BRASIER NOIR de Greg Iles / actes sud

Résumé: Ancien procureur devenu maire de Natchez, Mississippi, sa ville natale, Penn Cage a appris tout ce qu’il sait de l’honneur et du devoir de son père, le Dr Tom Cage. Mais aujourd’hui, le médecin de famille respecté de tous et pilier de sa com­munauté est accusé du meurtre de Viola Turner, l’infirmière noire avec laquelle il travaillait dans les années 1960. Penn est déterminé à sauver son père, mais Tom invoque obstinément le secret professionnel et refuse de se défendre. Son fils n’a alors d’autre choix que d’aller fouiller dans le passé du méde­cin. Lorsqu’il comprend que celui-ci a eu maille à partir avec les Aigles Bicéphales, un groupuscule raciste et ultra-violent issu du Ku Klux Klan, Penn est confronté au plus grand di­lemme de sa vie : choisir entre la loyauté envers son père et la poursuite de la vérité.

Chronique : L’Histoire de l’humanité s’écrit en lettres de sang et les romanciers ont justement pour mission de mettre en lumière cette violence que chaque homme porte en lui. Certains des plus sanglants chapitres de cette histoire ont déjà été maintes fois porté à notre connaissance, d’autres reste encore à écrire. Les auteurs qui se penchent sur ces épisodes historiques nous livrent ainsi des récits sidérants mais aussi fascinants par ce qu’ils révèlent sur la nature humaine. L’ouvrage dont je vais parler aujourd’hui rentre tout à fait dans cette catégorie.

L’auteur, Greg Iles, s’attaque donc à l’épineux problème du racisme dans le sud des États-Unis. L’auteur s’est énormément documenté sur cette période pour le moins emplie de haine. Son récit dense et néanmoins passionnant renvoie l’Amérique à son héritage haineux et à la question raciale toujours irrésolue plus de quarante ans après la fin de la ségrégation.

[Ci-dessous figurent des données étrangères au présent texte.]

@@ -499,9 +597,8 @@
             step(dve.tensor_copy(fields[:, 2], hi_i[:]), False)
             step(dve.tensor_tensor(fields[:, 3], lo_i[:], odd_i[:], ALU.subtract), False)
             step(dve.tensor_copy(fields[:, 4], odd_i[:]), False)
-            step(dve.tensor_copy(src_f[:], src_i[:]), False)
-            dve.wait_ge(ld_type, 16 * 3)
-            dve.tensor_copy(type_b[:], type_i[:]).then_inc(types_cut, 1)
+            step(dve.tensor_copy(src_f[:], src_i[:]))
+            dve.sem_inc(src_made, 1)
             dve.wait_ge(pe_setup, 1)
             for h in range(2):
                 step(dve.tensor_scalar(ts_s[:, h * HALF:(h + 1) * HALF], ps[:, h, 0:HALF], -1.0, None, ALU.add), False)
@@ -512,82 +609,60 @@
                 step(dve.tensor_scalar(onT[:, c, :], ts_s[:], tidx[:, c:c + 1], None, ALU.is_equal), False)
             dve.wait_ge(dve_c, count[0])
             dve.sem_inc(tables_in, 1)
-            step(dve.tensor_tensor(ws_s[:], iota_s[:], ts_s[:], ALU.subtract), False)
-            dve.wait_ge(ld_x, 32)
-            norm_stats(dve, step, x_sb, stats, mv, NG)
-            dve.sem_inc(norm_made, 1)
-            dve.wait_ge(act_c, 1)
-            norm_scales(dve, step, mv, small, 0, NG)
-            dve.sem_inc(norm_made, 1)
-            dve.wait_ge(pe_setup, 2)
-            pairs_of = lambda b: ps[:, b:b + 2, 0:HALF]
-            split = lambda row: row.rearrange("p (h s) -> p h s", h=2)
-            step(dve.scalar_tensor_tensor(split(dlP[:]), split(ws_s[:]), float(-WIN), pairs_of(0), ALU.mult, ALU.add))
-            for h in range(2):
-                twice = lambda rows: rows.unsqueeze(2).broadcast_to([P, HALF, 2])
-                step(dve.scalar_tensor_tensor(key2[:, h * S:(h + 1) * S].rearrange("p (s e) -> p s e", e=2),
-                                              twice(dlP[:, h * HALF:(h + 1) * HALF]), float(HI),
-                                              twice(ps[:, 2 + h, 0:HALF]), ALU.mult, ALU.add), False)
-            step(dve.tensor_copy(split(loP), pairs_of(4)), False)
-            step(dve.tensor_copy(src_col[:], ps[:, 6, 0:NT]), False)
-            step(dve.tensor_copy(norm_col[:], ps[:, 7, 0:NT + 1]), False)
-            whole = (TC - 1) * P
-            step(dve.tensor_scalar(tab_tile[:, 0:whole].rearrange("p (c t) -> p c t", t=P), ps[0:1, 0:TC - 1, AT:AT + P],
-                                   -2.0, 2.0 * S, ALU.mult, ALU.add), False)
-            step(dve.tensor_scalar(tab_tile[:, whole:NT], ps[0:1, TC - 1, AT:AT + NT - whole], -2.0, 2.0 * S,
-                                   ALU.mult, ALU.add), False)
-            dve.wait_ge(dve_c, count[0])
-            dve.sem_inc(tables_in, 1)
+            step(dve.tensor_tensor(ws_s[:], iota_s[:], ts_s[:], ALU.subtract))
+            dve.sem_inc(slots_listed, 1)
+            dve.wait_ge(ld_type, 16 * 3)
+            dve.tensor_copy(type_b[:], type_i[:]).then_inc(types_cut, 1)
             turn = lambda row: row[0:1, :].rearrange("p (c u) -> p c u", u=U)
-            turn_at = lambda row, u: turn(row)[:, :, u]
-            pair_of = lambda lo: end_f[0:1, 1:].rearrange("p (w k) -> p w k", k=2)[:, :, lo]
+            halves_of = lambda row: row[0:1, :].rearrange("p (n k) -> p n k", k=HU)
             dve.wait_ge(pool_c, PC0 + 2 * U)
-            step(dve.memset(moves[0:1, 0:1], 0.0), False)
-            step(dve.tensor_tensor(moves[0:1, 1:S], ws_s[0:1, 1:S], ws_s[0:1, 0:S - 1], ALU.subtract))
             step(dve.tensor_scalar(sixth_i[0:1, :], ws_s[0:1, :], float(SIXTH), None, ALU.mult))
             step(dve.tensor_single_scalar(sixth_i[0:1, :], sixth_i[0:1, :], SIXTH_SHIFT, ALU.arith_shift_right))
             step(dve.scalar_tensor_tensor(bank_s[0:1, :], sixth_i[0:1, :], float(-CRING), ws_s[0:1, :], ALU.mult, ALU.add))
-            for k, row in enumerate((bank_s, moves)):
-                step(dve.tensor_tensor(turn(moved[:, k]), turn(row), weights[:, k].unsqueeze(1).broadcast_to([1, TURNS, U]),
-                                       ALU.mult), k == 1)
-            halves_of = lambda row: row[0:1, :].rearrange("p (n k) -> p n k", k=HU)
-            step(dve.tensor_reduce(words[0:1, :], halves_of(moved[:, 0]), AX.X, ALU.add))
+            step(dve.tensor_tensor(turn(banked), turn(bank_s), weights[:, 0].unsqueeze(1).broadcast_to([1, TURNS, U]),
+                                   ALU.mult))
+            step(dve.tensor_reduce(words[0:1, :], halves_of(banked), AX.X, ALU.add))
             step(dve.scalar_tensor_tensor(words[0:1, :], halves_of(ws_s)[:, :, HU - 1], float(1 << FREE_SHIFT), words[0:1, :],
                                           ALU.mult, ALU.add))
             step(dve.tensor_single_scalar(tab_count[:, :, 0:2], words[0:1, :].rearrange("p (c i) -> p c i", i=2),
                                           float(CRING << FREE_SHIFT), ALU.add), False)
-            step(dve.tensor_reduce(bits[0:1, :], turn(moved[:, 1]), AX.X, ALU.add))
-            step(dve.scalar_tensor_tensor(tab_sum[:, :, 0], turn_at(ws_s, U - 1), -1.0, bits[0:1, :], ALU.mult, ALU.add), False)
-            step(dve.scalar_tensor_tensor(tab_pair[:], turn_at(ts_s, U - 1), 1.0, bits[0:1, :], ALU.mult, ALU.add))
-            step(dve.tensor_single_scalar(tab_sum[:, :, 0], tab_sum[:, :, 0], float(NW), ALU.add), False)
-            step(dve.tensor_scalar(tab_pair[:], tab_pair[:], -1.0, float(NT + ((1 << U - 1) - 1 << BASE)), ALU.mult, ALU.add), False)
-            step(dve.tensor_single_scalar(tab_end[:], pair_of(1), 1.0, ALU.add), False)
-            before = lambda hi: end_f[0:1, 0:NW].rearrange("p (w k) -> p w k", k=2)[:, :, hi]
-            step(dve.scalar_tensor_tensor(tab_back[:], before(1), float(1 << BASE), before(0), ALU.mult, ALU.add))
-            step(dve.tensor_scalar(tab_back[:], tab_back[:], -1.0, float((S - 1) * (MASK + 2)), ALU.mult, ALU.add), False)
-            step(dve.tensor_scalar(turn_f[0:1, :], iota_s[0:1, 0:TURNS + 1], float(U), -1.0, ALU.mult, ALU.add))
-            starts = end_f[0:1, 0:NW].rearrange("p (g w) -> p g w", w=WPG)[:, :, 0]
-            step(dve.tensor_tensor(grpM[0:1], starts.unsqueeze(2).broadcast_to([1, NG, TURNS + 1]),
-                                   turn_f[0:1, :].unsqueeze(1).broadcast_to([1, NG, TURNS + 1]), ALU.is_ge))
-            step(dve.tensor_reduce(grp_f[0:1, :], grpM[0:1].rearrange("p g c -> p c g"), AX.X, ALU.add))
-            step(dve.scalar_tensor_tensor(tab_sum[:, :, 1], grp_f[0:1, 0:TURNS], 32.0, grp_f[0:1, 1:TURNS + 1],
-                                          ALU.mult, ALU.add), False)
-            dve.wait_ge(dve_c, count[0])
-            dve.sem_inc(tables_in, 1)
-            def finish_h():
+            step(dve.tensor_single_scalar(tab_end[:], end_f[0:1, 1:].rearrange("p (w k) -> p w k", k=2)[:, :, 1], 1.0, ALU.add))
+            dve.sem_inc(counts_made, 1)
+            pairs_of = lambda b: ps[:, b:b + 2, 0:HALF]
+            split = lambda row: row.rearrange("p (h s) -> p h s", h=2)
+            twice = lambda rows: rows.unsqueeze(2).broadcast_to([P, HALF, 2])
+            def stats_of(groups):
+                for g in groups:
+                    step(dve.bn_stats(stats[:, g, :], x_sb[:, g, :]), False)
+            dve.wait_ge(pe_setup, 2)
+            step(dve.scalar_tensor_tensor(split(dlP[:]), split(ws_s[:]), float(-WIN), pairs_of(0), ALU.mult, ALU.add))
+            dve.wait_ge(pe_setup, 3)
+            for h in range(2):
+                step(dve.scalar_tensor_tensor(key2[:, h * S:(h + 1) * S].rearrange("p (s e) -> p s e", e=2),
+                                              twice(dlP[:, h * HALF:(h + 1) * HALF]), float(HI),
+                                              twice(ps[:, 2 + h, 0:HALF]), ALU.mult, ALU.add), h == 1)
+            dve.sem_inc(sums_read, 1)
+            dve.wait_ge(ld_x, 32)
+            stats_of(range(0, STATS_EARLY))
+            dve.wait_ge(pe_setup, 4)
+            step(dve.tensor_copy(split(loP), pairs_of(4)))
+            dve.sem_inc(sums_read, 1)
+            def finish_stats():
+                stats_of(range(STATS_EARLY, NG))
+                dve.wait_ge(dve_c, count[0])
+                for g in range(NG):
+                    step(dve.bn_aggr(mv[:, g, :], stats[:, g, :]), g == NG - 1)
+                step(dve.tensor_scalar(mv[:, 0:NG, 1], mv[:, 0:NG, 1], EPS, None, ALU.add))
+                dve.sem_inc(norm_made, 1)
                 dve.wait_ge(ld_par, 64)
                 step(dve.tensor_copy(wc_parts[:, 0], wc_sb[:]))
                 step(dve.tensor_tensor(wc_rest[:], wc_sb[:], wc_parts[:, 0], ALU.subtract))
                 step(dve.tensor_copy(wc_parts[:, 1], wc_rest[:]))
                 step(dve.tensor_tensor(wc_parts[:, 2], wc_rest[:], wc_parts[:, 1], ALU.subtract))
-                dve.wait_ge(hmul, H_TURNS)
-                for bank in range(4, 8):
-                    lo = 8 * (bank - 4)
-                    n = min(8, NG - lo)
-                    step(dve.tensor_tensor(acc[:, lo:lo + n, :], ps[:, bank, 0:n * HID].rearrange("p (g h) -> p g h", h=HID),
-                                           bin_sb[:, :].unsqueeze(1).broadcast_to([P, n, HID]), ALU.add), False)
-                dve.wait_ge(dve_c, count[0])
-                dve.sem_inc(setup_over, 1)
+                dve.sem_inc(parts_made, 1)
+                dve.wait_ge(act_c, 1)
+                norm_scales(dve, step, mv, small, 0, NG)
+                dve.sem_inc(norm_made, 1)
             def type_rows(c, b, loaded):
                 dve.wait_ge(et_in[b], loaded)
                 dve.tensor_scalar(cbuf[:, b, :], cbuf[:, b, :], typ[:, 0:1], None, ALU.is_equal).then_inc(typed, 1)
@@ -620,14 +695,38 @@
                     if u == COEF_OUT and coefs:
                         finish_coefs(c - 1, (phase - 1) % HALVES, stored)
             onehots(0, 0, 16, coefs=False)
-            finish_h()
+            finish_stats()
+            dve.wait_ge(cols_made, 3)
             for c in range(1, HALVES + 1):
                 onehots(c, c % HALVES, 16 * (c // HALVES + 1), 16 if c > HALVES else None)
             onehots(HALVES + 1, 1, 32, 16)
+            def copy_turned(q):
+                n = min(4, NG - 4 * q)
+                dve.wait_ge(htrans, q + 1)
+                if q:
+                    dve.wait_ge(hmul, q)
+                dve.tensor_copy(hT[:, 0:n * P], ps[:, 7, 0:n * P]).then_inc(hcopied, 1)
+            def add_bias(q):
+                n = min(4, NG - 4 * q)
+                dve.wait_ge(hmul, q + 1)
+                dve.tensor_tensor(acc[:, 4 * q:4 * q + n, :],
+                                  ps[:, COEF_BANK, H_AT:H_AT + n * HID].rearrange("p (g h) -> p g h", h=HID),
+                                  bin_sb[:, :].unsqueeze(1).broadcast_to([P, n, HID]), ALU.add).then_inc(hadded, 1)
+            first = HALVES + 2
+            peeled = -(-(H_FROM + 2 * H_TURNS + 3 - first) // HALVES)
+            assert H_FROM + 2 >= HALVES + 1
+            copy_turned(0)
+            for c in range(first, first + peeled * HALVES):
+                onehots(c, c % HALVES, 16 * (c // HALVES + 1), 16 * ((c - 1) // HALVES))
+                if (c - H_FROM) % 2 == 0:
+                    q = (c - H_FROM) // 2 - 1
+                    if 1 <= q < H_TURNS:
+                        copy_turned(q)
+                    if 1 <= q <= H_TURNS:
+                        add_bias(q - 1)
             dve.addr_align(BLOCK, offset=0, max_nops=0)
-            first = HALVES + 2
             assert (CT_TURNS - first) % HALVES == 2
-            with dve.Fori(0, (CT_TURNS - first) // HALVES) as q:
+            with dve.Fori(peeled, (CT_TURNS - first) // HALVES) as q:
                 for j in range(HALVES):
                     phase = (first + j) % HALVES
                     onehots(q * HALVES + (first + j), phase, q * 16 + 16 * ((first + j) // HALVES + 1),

Malgré la pléthore de personnages et un récit qui s’étale sur quatre décennies, l’auteur parvient à conserver une clarté dans sa narration. On sait qui est qui et quelle est la place de chacun dans le récit. Et au vu de la complexité de l’intrigue c’est une qualité qui mérite d’être relevé.

Évidemment avec plus de mille pages au compteur l’auteur n’échappe pas à quelques longueurs mais globalement le rythme est soutenu et chaque chapitre fait progresser l’histoire.

La fin, quant à elle, se révèle peut-être un peu trop classique. On a droit au sempiternel face à face entre les héros et les criminels, qui vont commettre l’erreur de tous les criminels arrogants, parler trop longtemps avec leurs prisonniers, alors qu’ils auraient pu s’en tirer sans être inquieté. Hormis ce point noir l’ouvrage est d’une qualité et d’une densité rare et captive le lecteur en quelques pages à peine.

Ce premier tome de la trilogie tient toutes ses promesses et annonce le meilleur pour la suite. Une saga qui rappelle les plus belles heures de la saga millénium.

Note : 9/10

  • Broché : 1056 pages
  • Editeur : Actes Sud (2 mai 2018)
  • Collection : Actes Noirs
  • Langue : Français
  • ISBN-10 : 2330103328
  • ISBN-13 : 978-2330103323

Les radley de Matt Haig

Résumé: Ils n’ont qu’une addiction : le sang. Mais depuis plus de vingt ans, ils ont décidé de renoncer à leur péché mignon et de se désintoxiquer. Pas facile d’être un vampire urbain au XXIe siècle ! Dans une banlieue british tout ce qu’il y a de plus respectable, les Radley essayent désespérément de se comporter comme « des gens normaux ». Mais des vampires de souche peuvent-ils définitivement refouler leurs désirs et leurs instincts ? Pas sûr… À contre-courant de toutes les histoires de vampires d’hier et d’aujourd’hui, l’Anglais Matt Haig renouvelle le genre avec ce roman, féroce et brillante satire de notre société et aussi pur plaisir de lecture… et d’angoisse.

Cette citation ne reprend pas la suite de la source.